- **What you will do**: In the data that follows, find the line with "of [P, 512]"; transcribe it, every later line up to the one with "4. Sign pieces.", and that line as well, exactly and with no others.

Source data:
_____

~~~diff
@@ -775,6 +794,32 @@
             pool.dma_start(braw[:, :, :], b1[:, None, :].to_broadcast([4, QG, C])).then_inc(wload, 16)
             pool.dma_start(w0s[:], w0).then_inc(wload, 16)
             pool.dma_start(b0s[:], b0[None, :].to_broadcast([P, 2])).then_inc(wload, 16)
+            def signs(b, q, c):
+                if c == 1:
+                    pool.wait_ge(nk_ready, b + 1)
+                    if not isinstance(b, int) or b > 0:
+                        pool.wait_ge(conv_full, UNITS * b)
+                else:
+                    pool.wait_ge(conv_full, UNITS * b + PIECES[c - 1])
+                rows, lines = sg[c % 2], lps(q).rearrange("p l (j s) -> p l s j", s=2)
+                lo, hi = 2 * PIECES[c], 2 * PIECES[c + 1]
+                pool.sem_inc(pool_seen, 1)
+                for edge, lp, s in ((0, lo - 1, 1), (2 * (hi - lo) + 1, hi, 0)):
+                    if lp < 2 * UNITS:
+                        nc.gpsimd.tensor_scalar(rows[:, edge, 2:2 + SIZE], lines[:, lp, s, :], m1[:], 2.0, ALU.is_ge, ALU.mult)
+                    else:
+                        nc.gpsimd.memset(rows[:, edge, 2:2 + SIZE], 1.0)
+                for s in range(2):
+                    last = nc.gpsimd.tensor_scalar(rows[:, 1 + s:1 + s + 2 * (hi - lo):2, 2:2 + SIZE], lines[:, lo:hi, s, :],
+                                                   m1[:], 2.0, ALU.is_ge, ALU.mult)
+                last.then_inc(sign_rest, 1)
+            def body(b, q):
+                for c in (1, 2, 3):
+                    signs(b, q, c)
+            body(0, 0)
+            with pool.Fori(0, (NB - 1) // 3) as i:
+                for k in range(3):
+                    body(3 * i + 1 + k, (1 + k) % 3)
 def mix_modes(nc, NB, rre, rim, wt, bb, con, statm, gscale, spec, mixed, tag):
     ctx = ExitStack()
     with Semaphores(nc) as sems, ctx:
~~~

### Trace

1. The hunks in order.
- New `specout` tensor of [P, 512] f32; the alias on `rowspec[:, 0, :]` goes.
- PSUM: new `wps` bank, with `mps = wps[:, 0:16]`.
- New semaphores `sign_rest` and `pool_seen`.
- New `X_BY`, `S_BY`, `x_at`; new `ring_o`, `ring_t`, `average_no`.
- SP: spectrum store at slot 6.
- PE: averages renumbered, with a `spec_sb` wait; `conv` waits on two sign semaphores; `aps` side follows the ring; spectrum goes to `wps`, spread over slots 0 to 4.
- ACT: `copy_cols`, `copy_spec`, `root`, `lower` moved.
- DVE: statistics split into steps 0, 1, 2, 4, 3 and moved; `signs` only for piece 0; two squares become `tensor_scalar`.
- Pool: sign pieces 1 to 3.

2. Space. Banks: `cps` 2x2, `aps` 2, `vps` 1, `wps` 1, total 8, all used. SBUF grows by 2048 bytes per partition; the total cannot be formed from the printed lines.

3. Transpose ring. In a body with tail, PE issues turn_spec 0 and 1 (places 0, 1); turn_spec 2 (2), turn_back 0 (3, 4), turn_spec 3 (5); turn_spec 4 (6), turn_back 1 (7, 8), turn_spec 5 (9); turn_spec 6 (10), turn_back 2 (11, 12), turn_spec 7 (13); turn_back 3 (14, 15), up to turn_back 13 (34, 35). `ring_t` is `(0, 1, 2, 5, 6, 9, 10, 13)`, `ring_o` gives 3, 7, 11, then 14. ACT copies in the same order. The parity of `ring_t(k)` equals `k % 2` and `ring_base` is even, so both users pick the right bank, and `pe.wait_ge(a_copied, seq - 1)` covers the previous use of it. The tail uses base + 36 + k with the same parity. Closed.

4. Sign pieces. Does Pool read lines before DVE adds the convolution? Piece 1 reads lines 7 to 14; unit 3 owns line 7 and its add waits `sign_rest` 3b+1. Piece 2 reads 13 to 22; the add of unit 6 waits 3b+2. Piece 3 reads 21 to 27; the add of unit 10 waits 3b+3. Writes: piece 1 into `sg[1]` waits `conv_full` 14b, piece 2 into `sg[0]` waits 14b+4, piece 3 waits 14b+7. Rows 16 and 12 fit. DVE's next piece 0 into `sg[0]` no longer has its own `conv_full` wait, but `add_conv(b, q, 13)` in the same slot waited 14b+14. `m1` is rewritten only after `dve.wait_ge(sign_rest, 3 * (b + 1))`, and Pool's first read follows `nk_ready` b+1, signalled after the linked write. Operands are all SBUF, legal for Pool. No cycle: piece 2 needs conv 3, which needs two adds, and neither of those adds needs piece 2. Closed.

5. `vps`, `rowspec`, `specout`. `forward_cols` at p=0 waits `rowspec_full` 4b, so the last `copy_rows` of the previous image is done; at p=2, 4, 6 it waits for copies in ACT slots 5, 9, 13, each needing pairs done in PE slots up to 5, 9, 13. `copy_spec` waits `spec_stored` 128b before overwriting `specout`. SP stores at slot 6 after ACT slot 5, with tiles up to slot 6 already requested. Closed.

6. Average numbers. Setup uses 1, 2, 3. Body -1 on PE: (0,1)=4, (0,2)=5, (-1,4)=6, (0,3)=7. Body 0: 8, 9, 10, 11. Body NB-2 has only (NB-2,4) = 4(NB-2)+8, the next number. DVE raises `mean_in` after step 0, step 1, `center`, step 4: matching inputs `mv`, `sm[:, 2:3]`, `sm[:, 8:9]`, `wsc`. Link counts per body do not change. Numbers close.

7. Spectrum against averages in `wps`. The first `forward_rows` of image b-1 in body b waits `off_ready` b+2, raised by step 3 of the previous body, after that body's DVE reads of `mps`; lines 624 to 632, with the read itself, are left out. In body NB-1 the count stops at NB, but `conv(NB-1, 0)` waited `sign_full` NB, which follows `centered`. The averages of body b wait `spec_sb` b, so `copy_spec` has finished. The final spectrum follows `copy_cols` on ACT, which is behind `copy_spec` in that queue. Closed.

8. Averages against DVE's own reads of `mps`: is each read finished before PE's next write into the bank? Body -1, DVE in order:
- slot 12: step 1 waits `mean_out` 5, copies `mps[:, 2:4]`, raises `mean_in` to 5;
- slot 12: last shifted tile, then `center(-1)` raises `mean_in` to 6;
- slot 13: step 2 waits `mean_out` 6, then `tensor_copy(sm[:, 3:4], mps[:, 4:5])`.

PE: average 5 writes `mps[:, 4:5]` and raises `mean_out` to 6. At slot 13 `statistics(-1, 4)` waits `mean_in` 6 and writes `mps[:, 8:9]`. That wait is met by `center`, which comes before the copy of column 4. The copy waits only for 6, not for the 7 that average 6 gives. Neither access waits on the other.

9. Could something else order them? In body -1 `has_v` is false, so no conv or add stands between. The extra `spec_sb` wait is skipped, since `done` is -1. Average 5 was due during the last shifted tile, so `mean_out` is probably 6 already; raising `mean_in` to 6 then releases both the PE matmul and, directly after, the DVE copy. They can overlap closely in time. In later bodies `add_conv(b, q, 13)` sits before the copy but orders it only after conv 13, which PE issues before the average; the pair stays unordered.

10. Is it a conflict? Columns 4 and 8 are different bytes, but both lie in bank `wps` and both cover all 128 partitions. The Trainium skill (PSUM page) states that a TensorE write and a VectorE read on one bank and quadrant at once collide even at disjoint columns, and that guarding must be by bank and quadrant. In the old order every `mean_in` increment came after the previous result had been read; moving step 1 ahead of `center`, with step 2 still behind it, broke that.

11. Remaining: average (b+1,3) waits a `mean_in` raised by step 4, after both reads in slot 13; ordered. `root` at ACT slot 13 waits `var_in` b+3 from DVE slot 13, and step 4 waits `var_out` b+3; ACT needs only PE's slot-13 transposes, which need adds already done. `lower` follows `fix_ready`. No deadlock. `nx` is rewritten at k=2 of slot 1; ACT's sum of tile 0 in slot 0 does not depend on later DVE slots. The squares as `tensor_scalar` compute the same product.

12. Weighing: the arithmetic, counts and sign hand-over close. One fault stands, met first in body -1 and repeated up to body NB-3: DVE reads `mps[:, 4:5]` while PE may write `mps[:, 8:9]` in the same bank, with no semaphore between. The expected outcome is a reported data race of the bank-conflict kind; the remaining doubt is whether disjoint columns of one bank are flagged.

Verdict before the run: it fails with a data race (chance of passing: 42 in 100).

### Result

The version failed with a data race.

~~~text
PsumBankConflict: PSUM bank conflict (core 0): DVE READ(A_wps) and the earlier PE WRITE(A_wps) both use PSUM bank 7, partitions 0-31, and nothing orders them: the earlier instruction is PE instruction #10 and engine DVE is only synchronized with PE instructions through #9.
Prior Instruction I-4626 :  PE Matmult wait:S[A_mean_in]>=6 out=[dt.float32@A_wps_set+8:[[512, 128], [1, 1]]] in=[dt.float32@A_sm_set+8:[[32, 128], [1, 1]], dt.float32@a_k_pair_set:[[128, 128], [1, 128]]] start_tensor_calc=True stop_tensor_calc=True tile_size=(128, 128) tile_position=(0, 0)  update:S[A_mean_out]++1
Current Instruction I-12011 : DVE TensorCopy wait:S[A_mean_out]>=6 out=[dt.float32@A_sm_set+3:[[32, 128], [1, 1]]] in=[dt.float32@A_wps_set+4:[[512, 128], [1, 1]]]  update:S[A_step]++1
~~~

_____

- **Solved problem**:
- New `specout` tensor of [P, 512] f32; the alias on `rowspec[:, 0, :]` goes.
- PSUM: new `wps` bank, with `mps = wps[:, 0:16]`.
- New semaphores `sign_rest` and `pool_seen`.
- New `X_BY`, `S_BY`, `x_at`; new `ring_o`, `ring_t`, `average_no`.
- SP: spectrum store at slot 6.
- PE: averages renumbered, with a `spec_sb` wait; `conv` waits on two sign semaphores; `aps` side follows the ring; spectrum goes to `wps`, spread over slots 0 to 4.
- ACT: `copy_cols`, `copy_spec`, `root`, `lower` moved.
- DVE: statistics split into steps 0, 1, 2, 4, 3 and moved; `signs` only for piece 0; two squares become `tensor_scalar`.
- Pool: sign pieces 1 to 3.

2. Space. Banks: `cps` 2x2, `aps` 2, `vps` 1, `wps` 1, total 8, all used. SBUF grows by 2048 bytes per partition; the total cannot be formed from the printed lines.

3. Transpose ring. In a body with tail, PE issues turn_spec 0 and 1 (places 0, 1); turn_spec 2 (2), turn_back 0 (3, 4), turn_spec 3 (5); turn_spec 4 (6), turn_back 1 (7, 8), turn_spec 5 (9); turn_spec 6 (10), turn_back 2 (11, 12), turn_spec 7 (13); turn_back 3 (14, 15), up to turn_back 13 (34, 35). `ring_t` is `(0, 1, 2, 5, 6, 9, 10, 13)`, `ring_o` gives 3, 7, 11, then 14. ACT copies in the same order. The parity of `ring_t(k)` equals `k % 2` and `ring_base` is even, so both users pick the right bank, and `pe.wait_ge(a_copied, seq - 1)` covers the previous use of it. The tail uses base + 36 + k with the same parity. Closed.

4. Sign pieces. Does Pool read lines before DVE adds the convolution? Piece 1 reads lines 7 to 14; unit 3 owns line 7 and its add waits `sign_rest` 3b+1. Piece 2 reads 13 to 22; the add of unit 6 waits 3b+2. Piece 3 reads 21 to 27; the add of unit 10 waits 3b+3. Writes: piece 1 into `sg[1]` waits `conv_full` 14b, piece 2 into `sg[0]` waits 14b+4, piece 3 waits 14b+7. Rows 16 and 12 fit. DVE's next piece 0 into `sg[0]` no longer has its own `conv_full` wait, but `add_conv(b, q, 13)` in the same slot waited 14b+14. `m1` is rewritten only after `dve.wait_ge(sign_rest, 3 * (b + 1))`, and Pool's first read follows `nk_ready` b+1, signalled after the linked write. Operands are all SBUF, legal for Pool. No cycle: piece 2 needs conv 3, which needs two adds, and neither of those adds needs piece 2. Closed.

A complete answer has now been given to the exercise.